Data entries:
________________________

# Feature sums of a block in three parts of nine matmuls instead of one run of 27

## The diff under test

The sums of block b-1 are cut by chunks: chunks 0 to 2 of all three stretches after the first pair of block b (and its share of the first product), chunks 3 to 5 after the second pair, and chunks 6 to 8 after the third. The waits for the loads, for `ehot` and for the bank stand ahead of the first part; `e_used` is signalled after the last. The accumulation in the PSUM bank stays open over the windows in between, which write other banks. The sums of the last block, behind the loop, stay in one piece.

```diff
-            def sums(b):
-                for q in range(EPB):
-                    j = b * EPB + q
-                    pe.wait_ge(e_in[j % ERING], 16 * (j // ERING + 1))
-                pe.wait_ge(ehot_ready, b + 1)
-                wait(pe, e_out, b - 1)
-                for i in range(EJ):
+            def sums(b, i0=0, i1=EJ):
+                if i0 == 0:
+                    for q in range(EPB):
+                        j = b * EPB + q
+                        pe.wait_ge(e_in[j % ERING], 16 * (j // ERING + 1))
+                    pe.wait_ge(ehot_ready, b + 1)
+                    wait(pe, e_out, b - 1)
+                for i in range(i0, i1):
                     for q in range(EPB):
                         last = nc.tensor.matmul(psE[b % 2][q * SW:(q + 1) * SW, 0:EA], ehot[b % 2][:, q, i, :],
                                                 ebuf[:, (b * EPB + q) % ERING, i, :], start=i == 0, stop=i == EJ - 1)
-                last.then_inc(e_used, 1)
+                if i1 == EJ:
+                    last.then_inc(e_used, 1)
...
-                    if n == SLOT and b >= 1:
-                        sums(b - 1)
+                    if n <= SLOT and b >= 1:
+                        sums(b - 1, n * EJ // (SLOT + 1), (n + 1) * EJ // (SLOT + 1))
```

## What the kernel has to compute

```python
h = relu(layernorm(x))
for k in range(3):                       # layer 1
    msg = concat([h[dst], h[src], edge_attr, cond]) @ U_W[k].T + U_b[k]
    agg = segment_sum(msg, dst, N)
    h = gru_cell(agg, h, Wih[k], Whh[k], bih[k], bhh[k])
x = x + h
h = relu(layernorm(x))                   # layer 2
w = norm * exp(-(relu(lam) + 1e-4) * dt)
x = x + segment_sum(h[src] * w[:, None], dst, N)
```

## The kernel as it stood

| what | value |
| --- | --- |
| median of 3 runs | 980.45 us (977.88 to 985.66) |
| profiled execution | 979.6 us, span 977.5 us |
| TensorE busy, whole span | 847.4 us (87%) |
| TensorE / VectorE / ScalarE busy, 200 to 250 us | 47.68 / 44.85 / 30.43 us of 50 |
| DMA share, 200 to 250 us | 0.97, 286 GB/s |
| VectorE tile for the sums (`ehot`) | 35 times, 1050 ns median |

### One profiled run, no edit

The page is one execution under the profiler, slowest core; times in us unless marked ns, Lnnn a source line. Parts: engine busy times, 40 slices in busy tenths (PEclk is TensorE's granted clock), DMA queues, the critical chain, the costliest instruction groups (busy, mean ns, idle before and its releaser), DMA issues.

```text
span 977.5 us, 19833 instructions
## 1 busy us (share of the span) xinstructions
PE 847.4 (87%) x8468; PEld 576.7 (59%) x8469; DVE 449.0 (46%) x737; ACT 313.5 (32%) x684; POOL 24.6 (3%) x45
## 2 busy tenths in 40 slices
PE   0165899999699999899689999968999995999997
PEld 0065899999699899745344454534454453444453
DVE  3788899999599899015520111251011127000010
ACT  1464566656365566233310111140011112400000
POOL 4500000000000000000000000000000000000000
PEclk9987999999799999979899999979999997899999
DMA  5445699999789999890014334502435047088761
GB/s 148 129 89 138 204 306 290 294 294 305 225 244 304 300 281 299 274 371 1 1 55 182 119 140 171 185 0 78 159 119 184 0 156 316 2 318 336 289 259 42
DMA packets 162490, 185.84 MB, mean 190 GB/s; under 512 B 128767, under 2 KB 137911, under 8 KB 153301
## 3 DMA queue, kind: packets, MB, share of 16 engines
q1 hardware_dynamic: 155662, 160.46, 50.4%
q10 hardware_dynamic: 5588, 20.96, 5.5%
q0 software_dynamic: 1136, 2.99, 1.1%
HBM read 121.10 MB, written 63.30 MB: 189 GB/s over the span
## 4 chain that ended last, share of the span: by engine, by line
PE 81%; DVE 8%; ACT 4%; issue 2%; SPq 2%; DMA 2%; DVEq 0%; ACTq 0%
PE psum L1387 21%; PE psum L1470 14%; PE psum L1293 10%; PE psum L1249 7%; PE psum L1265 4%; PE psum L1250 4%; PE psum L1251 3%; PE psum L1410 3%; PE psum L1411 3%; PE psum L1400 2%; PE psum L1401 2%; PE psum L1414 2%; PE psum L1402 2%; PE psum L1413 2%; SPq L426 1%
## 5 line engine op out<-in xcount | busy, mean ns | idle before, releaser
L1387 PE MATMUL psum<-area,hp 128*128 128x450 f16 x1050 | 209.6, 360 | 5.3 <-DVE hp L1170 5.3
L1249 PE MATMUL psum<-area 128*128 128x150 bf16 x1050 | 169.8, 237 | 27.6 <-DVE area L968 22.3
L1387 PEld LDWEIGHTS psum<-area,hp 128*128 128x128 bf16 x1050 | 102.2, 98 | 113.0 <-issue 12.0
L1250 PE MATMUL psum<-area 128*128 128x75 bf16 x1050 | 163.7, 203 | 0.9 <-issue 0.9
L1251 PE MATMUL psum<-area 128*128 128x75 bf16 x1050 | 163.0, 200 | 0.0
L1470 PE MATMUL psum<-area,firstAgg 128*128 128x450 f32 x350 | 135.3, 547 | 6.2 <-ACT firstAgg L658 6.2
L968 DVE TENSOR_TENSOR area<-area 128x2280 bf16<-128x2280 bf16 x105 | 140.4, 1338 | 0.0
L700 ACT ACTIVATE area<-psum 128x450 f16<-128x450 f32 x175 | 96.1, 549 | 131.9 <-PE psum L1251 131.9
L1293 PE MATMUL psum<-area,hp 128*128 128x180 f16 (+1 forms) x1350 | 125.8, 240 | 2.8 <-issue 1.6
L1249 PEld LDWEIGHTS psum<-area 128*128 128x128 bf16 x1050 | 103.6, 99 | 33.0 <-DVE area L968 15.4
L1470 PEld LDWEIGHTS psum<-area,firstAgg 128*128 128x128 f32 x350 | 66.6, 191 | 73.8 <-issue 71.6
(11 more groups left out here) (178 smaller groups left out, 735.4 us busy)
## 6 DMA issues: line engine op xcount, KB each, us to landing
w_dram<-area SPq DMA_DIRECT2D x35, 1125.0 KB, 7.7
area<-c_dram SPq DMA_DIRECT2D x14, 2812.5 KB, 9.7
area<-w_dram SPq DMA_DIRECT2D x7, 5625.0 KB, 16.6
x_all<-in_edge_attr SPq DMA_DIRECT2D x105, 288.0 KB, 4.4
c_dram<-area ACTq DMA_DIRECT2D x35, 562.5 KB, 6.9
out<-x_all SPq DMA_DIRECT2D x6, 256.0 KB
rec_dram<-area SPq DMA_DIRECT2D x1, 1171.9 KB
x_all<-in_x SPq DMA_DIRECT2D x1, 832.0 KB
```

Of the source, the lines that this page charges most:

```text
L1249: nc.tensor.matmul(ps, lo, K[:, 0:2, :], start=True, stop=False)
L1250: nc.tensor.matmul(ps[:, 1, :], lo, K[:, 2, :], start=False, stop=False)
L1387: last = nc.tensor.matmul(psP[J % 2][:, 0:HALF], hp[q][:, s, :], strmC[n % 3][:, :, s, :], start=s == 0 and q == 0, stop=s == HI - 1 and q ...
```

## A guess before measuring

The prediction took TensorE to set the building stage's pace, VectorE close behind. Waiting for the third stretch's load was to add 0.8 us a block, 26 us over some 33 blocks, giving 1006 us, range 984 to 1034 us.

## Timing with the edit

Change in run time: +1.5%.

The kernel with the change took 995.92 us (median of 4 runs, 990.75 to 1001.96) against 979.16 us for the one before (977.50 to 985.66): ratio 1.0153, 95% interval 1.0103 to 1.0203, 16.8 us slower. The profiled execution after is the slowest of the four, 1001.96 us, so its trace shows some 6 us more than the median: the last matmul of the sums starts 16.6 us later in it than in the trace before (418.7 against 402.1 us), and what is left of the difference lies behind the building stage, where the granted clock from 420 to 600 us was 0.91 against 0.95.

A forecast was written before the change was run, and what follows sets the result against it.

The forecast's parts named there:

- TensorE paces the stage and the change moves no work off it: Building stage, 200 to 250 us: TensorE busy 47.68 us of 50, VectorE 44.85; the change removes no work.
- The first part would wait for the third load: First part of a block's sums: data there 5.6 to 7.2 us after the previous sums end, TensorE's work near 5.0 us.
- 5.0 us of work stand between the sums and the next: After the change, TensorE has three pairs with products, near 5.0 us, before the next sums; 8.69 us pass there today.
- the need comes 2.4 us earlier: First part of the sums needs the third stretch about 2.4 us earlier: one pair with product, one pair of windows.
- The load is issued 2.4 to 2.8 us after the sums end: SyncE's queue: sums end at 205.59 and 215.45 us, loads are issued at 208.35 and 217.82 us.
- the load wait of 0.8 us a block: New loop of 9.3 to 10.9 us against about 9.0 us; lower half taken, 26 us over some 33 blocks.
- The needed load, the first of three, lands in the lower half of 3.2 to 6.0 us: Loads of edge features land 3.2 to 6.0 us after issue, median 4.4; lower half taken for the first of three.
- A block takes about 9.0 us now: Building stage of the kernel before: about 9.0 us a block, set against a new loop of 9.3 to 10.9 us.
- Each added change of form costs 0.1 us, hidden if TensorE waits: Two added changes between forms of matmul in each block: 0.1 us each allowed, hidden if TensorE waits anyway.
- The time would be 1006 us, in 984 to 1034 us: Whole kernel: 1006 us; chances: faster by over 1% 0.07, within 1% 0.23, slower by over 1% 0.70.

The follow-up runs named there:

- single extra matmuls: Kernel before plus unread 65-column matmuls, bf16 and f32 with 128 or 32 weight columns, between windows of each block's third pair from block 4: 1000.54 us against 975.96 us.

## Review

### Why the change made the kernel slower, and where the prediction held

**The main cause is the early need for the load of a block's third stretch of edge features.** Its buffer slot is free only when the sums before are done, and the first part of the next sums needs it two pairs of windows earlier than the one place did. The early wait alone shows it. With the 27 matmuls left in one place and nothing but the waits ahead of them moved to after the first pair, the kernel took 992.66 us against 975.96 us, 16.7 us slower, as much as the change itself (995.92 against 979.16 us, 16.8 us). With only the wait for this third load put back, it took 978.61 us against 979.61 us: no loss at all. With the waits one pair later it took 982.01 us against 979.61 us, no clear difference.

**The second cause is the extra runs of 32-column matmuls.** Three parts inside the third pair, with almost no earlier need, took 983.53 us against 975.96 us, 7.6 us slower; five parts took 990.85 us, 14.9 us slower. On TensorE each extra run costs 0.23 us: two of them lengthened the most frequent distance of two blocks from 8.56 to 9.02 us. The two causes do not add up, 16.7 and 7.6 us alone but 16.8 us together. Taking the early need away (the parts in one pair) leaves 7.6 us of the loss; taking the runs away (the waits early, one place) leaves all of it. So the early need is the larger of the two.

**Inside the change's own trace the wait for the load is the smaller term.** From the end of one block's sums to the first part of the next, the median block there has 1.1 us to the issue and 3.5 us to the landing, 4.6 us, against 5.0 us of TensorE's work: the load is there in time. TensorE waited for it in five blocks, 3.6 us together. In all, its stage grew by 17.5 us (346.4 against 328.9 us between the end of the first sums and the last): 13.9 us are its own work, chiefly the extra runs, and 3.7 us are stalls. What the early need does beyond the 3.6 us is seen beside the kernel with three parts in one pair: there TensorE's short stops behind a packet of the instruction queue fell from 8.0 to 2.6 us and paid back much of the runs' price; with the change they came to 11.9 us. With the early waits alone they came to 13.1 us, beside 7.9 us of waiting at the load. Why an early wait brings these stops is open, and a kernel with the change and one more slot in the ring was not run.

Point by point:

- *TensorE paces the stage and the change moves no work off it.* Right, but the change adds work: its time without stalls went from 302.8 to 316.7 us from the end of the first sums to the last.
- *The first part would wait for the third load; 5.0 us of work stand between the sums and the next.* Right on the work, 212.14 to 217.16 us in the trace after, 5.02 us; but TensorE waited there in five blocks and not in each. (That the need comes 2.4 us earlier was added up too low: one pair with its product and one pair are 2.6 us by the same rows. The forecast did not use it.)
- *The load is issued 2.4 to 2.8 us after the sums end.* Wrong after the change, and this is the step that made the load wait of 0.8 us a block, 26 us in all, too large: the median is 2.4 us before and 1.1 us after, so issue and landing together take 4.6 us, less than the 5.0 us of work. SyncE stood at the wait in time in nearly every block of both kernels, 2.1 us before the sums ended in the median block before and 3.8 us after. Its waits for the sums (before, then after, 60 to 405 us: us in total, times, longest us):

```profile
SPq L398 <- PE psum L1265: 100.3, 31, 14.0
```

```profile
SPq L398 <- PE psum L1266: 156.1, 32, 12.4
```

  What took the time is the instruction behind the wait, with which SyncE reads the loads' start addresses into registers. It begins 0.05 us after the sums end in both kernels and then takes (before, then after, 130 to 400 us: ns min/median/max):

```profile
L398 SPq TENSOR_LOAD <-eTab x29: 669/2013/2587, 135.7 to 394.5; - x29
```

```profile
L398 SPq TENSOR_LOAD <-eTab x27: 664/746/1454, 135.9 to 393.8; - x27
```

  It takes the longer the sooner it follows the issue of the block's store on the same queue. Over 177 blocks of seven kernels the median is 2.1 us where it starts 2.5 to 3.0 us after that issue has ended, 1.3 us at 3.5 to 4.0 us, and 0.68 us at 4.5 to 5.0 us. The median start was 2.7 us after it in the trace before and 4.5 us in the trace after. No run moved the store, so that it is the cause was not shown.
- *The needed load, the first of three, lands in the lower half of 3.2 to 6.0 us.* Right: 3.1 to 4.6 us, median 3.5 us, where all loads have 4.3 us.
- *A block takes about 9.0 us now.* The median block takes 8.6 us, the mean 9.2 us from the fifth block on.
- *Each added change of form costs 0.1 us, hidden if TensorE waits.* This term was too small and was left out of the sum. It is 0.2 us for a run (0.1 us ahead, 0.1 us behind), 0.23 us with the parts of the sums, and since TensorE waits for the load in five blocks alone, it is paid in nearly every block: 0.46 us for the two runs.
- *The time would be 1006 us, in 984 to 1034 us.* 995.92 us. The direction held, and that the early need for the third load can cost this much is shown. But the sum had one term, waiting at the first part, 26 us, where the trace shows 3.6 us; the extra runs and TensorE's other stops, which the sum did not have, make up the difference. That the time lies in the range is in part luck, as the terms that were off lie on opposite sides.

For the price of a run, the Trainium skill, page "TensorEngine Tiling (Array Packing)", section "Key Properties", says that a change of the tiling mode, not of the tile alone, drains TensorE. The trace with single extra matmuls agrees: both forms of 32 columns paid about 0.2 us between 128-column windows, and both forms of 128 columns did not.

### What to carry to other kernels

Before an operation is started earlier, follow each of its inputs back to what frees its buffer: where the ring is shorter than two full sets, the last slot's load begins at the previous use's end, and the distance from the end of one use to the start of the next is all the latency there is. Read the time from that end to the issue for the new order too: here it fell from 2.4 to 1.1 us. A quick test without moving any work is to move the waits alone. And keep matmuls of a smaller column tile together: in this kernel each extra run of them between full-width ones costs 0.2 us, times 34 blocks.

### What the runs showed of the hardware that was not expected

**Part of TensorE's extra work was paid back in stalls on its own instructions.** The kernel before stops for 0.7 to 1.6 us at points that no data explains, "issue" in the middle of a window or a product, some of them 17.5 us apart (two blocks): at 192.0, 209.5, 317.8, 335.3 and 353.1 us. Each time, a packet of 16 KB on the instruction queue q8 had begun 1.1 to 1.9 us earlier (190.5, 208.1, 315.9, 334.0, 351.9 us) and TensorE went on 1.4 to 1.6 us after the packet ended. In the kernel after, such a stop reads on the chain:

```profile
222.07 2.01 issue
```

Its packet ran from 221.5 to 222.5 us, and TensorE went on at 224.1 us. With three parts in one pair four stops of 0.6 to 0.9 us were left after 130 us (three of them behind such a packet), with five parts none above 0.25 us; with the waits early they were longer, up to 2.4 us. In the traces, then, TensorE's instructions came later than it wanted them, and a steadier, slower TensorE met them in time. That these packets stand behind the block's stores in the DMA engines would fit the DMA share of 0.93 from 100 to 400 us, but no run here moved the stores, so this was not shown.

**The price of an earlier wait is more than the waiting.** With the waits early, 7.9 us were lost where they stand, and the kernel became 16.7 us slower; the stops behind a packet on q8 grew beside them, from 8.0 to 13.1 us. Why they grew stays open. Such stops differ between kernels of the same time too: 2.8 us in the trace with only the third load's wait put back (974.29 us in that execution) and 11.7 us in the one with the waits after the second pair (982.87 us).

________________________

Exercise requirements: Scan the records above for the string "written", then report every line that contains it.

Solution below:
HBM read 121.10 MB, written 63.30 MB: 189 GB/s over the span
A forecast was written before the change was run, and what follows sets the result against it.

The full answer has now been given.